What troubled her was what she could not anticipate. The Kyn driven out of France and Italy had few ties with the American jardins, and were likely eager to set up new territories. Most of their lords were men unknown to her or her master. They might use the tournament as a means to acquire new status from Cyprien and eliminate their rivals.


The last time the Kyn had resorted to achieving rank and status through assassinations, they had touched off the jardin wars.


Jayr went to the north wing of the Realm, where much of the household work was done. There the keeper of the wardrobe, Farlae, ruled over his small band of tanners, fullers, weavers, and seamstresses.


Most of the garment making took place in two large work-rooms. The skilled women of the jardin gathered to ply their needles in the busy, friendly confines of the first chamber, while Farlae's sewing machines, forms, and armoires occupied the adjoining room. Anyone could enter the communal sewing chamber, but few dared disturb the wardrobe master while he worked his magic in his private workroom.


"You look as if a leper were paying you court," a soft, amused voice said beside her.


"That might prove more entertaining than this night, Viviana." Jayr turned to see Harlech's wife dressed in a work gown and scarf.
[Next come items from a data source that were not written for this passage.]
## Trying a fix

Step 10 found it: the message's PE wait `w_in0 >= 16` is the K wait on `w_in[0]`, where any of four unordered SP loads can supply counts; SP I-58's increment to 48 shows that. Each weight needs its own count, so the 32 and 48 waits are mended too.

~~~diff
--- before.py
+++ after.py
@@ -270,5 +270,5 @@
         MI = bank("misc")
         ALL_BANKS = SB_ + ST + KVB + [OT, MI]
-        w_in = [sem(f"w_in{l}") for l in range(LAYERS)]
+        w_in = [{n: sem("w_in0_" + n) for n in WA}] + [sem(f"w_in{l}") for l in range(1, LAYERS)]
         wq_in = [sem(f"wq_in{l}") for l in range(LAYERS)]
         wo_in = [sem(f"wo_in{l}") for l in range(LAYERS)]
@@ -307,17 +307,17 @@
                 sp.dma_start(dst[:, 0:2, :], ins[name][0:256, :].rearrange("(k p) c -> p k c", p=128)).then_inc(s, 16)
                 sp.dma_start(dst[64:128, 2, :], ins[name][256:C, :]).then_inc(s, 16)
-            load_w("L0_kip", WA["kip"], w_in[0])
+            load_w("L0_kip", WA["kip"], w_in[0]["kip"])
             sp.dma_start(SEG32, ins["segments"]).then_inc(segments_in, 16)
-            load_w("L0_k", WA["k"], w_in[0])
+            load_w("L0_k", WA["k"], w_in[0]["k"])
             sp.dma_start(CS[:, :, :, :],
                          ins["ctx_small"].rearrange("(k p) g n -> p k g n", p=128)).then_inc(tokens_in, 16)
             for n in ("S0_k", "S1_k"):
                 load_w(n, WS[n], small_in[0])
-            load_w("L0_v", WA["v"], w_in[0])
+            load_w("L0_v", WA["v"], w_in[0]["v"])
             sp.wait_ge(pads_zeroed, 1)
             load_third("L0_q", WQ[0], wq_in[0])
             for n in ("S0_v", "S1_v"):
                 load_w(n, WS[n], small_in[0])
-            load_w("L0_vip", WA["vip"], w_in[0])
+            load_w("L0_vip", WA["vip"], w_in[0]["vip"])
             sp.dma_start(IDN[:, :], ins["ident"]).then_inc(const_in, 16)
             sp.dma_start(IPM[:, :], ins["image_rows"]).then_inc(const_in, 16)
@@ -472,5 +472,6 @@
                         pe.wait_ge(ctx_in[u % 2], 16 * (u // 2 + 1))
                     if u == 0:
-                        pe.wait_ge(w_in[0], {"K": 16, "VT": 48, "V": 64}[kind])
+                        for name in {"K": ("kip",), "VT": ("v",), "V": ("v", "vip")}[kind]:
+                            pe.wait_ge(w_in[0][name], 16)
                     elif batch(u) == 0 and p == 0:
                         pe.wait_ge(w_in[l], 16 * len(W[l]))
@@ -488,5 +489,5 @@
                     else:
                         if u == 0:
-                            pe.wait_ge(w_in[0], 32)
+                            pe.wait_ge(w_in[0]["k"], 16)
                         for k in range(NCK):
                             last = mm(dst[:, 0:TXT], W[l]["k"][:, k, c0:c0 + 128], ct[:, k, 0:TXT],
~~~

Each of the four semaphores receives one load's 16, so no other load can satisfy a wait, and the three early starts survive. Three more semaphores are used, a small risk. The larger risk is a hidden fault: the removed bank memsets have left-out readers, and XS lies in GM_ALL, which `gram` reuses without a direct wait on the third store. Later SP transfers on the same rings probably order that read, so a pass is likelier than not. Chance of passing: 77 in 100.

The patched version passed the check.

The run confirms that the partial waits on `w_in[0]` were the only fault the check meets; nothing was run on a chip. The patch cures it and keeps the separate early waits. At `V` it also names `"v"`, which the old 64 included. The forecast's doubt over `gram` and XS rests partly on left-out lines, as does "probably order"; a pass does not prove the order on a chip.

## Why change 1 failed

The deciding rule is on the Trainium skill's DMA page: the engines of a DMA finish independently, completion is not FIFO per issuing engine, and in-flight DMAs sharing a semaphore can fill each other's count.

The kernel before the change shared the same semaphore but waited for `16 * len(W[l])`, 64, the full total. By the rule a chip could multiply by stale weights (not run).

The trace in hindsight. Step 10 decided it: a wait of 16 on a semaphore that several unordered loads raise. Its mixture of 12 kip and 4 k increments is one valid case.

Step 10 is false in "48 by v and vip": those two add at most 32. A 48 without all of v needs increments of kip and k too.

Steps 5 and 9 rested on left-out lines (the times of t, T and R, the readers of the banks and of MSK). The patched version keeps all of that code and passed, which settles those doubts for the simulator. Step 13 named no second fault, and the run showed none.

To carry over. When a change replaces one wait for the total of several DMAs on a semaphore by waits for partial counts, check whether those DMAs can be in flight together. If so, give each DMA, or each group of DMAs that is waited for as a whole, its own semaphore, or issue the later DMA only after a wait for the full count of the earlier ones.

In her arms she carried two bolts of cloth, one gray and one so darkly purple that it seemed black. Stains of the same colors spattered her skirts. "I had thought the dye work finished."


"So did I, until a few hours ago." She handed the bolts to one of the seamstresses, who took them to the cutting table. Viviana rubbed her palms together as if ridding them of dirt. "One of the Italians sent his seneschal to Farlae with orders for purple and gray silks."


Jayr frowned. The Kyn held on to few of the old superstitions, but one they did was the custom of retiring the colors of any fallen jardin. It showed respect for the dead while neatly avoiding any lingering bad luck they may have left behind.


Purple and gray had enormous misfortune attached to them, for they had once belonged to Sherwood.


"A tribute banner is unlikely," Jayr said to her friend. "Who would want to show them?"


"None save a Judas, I daresay." Viviana tucked a strand of her auburn hair behind her small ear, and for a moment Jayr thought she looked angry. "Unless there are other surprise guests come to bedevil me and my women, all will be finished here by morn." She nodded toward the closed door separating the two chambers. "Farlae will have it no other way."